You glue a 1" sheet to a 2" sheet with the “springer” in between.

You can alter the thickness and width of the springer as needed.

Preshape the bottom sheet first on a flat table then glue or vacuum everything togethor.

If you lam on the bottom sandwich while doing this you’ll never lose the rocker and shaping the deck will be a breeze…

[snip]

And Jim Richardson’s stuff is way way more sophisticated than this attempt… More like a fancy torsion boxed ski.

How about cutting the blank 1" thinner when hotwiring it instead, then glue on a 1" flat panel with wood in between on the rocker table? Seems easier to me(maybe I did misunderstand though…)

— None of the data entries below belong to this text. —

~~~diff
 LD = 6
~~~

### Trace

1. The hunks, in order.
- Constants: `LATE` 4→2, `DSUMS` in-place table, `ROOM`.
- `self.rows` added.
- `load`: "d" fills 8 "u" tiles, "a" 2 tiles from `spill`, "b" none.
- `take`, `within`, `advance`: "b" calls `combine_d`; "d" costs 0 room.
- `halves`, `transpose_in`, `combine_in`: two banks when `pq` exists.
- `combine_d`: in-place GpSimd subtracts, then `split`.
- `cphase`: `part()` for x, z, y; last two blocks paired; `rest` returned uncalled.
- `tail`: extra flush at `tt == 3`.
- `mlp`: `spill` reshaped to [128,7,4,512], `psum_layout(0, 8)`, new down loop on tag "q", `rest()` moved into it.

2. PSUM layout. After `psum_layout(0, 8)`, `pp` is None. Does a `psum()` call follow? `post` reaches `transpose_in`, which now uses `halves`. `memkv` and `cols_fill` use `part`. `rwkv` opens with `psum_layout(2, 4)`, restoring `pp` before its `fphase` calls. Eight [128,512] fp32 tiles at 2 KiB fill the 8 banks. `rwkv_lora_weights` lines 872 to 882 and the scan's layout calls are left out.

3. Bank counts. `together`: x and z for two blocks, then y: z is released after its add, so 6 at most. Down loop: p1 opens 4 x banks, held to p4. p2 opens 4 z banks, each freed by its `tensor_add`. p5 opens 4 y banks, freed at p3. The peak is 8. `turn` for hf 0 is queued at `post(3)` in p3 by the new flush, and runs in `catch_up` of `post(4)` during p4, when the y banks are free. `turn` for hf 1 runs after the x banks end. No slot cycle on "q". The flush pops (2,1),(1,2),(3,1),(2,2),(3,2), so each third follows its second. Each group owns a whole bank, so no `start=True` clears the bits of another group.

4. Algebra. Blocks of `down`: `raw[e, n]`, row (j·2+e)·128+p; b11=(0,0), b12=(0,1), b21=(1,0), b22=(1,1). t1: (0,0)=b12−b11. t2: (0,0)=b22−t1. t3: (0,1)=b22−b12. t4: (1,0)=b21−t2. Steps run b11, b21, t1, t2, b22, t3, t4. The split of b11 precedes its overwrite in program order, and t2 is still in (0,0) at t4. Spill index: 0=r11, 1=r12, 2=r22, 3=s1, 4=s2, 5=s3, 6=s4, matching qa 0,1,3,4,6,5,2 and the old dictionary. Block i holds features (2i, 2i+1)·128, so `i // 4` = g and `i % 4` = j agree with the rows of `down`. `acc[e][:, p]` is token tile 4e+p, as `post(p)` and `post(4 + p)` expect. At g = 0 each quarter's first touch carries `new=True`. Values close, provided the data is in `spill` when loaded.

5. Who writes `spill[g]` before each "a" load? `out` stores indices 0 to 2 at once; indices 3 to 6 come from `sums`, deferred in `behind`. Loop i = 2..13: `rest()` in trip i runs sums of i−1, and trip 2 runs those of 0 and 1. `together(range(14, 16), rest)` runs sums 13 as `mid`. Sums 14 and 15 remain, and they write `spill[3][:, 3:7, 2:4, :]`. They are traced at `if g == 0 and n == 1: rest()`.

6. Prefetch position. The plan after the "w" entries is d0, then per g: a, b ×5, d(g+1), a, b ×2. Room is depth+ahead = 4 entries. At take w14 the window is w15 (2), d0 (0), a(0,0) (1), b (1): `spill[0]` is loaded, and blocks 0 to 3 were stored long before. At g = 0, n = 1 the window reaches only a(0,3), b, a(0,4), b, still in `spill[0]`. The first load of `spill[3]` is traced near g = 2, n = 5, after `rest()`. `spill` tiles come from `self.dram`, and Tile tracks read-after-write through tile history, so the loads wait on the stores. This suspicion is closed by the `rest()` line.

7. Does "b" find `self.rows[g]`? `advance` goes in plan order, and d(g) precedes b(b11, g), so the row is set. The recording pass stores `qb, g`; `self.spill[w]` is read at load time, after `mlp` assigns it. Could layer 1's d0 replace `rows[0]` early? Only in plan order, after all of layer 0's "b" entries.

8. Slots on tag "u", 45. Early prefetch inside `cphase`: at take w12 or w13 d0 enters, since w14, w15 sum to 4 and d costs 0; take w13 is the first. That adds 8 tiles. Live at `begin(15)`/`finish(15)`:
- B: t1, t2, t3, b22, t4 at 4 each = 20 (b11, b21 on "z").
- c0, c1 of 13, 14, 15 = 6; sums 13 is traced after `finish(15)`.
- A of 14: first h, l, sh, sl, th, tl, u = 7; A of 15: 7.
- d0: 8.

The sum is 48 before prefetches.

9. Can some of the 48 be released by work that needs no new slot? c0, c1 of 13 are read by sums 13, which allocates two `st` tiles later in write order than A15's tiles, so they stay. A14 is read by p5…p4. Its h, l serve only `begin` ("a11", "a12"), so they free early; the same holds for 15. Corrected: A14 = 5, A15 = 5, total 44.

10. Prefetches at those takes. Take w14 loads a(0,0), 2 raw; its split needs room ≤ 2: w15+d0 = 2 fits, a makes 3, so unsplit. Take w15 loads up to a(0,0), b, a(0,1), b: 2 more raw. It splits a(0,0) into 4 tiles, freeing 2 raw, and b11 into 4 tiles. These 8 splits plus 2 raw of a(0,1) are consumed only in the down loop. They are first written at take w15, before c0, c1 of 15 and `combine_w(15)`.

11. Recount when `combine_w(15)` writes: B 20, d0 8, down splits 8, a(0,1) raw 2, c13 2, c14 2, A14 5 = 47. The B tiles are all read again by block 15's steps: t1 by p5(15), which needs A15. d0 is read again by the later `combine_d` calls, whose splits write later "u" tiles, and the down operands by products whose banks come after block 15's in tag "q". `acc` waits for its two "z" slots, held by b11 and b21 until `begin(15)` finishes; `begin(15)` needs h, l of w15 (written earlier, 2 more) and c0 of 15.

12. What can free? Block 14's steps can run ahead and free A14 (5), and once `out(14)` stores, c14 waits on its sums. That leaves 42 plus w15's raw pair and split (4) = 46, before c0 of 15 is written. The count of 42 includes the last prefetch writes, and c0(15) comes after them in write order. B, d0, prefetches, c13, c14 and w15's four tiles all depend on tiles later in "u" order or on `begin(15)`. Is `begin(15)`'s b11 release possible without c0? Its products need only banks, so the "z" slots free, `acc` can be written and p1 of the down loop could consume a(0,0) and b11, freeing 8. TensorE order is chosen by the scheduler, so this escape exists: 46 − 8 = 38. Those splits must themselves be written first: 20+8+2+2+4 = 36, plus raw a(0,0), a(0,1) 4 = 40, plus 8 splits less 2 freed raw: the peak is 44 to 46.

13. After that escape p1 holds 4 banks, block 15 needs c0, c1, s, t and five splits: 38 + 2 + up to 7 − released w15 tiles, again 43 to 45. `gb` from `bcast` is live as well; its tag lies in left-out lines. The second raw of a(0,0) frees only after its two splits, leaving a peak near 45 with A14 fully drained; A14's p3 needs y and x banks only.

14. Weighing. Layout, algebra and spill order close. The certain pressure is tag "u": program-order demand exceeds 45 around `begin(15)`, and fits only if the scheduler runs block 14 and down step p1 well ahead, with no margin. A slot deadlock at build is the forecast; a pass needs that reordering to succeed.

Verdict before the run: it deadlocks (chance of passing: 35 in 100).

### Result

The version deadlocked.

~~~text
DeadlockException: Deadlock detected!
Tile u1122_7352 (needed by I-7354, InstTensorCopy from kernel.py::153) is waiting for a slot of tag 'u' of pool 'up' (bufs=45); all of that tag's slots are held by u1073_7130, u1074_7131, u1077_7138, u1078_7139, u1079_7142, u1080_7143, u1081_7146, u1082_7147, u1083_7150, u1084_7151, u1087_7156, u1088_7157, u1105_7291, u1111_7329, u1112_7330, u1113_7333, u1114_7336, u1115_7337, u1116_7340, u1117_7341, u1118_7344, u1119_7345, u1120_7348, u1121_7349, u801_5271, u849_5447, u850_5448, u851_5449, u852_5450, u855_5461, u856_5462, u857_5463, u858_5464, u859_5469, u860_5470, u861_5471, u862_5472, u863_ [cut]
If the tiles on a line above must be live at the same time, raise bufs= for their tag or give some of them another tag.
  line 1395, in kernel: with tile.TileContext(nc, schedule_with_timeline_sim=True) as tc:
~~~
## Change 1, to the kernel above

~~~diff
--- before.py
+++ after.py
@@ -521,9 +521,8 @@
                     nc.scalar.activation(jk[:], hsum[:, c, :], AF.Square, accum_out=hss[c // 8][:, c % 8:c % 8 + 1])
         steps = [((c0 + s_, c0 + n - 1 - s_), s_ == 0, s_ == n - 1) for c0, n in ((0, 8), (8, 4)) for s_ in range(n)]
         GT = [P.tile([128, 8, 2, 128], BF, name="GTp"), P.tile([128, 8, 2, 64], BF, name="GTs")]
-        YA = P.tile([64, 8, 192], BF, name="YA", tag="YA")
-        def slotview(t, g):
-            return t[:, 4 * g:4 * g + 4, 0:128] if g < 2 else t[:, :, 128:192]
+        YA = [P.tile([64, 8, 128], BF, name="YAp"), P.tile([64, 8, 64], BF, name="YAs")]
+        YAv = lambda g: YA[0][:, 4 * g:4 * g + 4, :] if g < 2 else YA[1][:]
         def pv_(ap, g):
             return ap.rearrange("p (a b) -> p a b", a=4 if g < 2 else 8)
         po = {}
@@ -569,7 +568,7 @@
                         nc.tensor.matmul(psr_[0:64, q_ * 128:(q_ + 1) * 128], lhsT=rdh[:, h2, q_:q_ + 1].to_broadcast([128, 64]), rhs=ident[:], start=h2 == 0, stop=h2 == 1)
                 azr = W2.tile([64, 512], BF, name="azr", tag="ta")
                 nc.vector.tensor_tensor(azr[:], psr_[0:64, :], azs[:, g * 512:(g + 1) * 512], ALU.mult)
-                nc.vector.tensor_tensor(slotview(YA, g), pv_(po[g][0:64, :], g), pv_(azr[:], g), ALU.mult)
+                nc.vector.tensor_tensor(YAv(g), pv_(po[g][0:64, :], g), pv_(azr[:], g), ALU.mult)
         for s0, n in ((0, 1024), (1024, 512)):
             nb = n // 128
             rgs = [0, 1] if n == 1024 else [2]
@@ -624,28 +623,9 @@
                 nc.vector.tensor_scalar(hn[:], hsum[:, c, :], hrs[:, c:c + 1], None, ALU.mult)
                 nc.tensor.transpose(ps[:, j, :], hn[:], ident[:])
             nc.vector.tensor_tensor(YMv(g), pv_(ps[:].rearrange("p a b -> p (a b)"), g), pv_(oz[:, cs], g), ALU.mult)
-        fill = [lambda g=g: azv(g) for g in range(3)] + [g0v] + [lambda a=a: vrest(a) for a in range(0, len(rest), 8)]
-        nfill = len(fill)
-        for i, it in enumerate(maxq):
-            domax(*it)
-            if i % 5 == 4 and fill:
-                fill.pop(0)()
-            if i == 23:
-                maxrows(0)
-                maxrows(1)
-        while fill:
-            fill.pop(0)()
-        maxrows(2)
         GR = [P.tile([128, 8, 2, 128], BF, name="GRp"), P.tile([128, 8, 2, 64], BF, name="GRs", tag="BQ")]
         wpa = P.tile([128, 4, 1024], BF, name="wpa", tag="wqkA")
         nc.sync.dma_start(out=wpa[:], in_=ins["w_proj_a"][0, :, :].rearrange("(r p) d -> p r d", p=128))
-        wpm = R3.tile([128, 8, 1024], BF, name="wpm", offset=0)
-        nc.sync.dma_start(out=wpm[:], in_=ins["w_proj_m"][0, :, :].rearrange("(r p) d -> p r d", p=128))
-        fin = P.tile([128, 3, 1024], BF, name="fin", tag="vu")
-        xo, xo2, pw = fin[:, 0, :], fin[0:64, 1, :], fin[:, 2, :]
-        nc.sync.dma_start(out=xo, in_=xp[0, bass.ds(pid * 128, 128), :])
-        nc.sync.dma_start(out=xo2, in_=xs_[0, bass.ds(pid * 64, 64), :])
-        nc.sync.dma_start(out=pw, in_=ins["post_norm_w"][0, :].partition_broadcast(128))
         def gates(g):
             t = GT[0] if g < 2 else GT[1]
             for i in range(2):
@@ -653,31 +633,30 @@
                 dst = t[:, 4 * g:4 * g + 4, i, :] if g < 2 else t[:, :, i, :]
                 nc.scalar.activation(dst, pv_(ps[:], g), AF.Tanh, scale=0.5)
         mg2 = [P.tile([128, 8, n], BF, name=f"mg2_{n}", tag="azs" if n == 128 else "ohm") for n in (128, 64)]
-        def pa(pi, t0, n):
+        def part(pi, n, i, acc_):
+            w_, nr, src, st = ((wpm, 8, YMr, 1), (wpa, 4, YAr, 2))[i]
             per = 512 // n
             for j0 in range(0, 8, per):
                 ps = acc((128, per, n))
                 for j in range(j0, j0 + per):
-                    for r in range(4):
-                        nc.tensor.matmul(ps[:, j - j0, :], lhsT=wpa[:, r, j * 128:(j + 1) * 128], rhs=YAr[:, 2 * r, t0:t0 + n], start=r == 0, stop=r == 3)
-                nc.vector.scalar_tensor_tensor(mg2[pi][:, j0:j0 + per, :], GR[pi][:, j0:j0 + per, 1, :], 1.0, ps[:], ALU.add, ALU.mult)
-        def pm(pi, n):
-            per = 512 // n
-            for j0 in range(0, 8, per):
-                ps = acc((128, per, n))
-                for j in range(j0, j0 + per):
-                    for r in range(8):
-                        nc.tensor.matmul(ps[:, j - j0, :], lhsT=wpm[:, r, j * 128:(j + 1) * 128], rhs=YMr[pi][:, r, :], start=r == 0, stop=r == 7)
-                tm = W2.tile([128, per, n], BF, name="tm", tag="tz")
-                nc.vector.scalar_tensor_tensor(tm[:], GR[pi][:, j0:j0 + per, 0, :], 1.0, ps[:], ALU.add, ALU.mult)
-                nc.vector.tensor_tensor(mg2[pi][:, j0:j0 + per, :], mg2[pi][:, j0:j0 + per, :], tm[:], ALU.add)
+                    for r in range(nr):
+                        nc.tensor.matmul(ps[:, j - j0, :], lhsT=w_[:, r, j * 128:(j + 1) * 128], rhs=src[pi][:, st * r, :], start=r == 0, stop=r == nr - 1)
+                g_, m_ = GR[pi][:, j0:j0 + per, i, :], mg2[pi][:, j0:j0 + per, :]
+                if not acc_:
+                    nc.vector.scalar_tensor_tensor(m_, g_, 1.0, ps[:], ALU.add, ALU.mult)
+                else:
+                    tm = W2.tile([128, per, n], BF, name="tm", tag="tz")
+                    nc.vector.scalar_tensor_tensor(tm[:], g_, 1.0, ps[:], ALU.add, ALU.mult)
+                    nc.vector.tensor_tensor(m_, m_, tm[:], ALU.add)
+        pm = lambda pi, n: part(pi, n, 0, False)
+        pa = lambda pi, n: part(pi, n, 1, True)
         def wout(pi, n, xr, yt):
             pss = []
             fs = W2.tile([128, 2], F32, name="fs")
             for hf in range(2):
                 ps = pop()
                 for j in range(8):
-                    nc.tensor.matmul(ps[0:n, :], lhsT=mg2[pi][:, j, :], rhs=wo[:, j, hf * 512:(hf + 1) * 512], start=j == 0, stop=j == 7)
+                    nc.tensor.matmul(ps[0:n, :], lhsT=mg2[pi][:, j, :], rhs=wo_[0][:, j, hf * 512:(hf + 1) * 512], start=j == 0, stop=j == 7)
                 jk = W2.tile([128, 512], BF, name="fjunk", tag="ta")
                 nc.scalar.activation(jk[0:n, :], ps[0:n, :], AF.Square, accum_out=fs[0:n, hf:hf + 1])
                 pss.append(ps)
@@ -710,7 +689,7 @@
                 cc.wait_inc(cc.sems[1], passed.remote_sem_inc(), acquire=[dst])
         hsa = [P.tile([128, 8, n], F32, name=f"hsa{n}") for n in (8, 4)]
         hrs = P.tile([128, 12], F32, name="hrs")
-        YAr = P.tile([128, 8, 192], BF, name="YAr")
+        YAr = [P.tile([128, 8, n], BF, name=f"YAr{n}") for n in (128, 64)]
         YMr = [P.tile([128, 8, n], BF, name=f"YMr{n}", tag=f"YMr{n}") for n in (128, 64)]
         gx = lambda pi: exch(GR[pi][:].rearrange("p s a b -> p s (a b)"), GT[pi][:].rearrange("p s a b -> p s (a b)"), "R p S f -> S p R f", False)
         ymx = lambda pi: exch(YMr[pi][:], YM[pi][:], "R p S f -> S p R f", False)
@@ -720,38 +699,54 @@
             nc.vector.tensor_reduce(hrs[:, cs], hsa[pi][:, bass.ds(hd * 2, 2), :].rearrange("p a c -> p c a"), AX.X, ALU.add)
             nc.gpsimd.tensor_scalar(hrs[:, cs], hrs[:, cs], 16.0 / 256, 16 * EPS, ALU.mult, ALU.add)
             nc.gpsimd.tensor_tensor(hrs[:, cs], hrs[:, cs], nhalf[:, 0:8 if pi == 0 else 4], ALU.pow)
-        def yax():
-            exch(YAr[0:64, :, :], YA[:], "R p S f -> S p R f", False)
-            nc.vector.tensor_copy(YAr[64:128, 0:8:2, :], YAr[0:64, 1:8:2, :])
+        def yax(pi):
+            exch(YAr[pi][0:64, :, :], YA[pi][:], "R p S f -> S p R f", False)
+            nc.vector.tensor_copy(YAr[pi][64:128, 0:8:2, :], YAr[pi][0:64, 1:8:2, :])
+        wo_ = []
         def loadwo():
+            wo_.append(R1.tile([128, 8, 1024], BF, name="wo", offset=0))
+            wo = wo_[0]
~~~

Is Jim Richardson the man behind the surflight? I think he needs the torsion box because the outer foam is so soft that he would get a ridicules twist if he didn’t have it. With outer glassing and sandwich, the twist is reduced. Even more so with parabolic rails, and even more with both parabolic rails and sandwich deck and bottom which in effect is kind of a torsion box.

regards,

Håvard

hey doug,

sorry if I came out a bit unclear, the comments about the angled rails was intended for josh, not you. Didn’t have to even read between the lines to understand what you thought about it.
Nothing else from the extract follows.